BEGIN Supplied data
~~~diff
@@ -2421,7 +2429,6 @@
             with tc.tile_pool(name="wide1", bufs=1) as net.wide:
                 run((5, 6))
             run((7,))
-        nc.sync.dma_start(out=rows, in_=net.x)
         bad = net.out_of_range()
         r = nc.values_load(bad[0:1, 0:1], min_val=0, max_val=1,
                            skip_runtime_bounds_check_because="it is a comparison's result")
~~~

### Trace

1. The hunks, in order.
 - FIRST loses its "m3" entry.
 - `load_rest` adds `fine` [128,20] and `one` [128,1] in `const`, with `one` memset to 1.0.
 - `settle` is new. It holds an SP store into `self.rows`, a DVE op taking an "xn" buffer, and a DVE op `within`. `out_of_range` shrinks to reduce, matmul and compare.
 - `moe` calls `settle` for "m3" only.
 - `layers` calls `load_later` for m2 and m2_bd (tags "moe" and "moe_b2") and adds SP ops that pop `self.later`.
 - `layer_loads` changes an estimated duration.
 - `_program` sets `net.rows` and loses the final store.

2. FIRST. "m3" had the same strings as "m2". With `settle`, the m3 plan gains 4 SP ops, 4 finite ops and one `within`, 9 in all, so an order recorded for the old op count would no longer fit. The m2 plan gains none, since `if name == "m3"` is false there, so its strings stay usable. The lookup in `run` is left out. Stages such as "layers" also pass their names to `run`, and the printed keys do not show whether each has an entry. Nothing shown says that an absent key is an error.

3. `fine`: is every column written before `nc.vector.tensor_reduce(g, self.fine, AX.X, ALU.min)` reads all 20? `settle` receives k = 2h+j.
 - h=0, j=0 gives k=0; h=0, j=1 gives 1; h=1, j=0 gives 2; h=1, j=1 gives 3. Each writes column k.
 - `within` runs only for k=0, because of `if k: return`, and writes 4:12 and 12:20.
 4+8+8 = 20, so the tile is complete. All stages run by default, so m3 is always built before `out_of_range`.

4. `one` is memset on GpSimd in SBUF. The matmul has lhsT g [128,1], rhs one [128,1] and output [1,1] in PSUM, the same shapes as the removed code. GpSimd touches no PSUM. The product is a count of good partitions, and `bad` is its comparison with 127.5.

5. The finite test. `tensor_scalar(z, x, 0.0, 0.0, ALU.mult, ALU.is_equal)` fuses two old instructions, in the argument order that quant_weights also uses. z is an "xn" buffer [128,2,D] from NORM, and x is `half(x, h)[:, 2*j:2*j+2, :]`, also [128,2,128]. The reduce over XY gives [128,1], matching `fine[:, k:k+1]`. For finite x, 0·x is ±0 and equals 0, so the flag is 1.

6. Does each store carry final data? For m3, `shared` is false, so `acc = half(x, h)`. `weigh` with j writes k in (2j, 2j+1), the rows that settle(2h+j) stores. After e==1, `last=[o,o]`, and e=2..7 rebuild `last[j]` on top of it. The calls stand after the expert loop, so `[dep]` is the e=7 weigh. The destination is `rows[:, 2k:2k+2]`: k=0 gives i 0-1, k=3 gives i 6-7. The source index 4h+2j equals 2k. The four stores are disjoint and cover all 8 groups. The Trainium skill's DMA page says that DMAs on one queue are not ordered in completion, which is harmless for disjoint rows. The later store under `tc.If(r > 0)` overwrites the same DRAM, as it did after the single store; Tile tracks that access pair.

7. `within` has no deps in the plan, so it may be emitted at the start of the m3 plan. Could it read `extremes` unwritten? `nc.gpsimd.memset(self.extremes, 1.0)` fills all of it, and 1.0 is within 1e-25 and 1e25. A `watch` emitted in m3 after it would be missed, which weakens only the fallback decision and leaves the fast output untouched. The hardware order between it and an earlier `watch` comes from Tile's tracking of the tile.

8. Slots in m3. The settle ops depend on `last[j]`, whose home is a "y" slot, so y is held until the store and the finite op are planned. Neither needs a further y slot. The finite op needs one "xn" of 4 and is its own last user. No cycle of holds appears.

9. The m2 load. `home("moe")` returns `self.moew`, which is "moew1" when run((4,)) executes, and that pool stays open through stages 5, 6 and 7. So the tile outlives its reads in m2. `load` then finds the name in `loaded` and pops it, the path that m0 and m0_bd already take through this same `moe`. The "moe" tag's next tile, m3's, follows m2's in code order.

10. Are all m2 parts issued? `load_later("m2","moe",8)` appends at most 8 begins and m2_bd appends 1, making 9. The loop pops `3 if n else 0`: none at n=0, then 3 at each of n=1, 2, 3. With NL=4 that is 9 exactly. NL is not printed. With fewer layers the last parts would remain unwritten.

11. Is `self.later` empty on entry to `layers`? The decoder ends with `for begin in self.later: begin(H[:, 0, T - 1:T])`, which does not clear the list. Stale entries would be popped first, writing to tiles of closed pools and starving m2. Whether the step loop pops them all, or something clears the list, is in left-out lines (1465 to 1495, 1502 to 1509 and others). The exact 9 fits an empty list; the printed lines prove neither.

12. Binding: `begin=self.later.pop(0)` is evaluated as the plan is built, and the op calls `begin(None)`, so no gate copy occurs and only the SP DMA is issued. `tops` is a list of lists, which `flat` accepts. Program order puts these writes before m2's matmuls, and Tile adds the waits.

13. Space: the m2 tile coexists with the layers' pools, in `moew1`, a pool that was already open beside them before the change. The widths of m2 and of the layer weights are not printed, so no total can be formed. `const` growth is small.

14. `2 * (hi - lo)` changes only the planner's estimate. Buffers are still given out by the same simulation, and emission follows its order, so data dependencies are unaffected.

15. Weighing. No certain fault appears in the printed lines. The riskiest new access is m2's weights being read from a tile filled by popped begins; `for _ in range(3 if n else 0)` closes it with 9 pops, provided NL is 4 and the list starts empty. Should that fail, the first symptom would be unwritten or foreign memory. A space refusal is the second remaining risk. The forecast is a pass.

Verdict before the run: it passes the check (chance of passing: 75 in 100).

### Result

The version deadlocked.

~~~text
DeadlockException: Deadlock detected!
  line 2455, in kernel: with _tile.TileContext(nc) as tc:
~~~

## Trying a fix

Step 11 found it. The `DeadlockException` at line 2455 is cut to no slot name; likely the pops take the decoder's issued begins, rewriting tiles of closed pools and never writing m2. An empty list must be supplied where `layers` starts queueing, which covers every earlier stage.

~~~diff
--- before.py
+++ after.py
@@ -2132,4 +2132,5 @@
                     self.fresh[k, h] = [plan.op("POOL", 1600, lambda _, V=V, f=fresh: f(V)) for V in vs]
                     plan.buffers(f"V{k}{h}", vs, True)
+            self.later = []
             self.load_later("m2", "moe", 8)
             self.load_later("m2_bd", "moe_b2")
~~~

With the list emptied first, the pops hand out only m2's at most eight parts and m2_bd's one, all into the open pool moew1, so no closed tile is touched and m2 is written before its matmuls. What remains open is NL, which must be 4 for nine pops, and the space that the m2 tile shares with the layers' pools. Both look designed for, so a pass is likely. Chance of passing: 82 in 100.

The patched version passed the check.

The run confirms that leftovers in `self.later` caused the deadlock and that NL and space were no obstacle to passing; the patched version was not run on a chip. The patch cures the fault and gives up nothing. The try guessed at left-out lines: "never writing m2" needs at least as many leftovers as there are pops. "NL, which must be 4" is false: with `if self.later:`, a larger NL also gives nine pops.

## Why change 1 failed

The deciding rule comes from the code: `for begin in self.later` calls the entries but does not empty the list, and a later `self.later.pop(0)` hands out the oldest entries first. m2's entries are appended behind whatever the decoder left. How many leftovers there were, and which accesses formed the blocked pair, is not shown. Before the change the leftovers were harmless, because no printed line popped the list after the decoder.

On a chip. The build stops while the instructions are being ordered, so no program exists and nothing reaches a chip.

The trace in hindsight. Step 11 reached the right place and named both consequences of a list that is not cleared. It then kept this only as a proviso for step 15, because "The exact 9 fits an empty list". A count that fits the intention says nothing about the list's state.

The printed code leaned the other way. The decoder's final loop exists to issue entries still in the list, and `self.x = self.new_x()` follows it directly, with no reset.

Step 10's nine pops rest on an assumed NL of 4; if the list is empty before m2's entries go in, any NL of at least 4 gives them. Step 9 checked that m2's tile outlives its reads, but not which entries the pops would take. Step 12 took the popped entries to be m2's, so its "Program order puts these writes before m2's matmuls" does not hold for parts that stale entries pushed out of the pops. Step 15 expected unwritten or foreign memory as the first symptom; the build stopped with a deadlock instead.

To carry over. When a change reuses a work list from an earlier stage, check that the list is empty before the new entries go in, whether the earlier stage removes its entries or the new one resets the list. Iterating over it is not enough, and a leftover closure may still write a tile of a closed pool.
END Supplied data
**Exercise requirements:**
Take the lines above from the first through the one containing "- FIRST loses" and reproduce them exactly; include nothing else.

**Expected answer:**
~~~diff
@@ -2421,7 +2429,6 @@
             with tc.tile_pool(name="wide1", bufs=1) as net.wide:
                 run((5, 6))
             run((7,))
-        nc.sync.dma_start(out=rows, in_=net.x)
         bad = net.out_of_range()
         r = nc.values_load(bad[0:1, 0:1], min_val=0, max_val=1,
                            skip_runtime_bounds_check_because="it is a comparison's result")
~~~

### Trace

1. The hunks, in order.
 - FIRST loses its "m3" entry.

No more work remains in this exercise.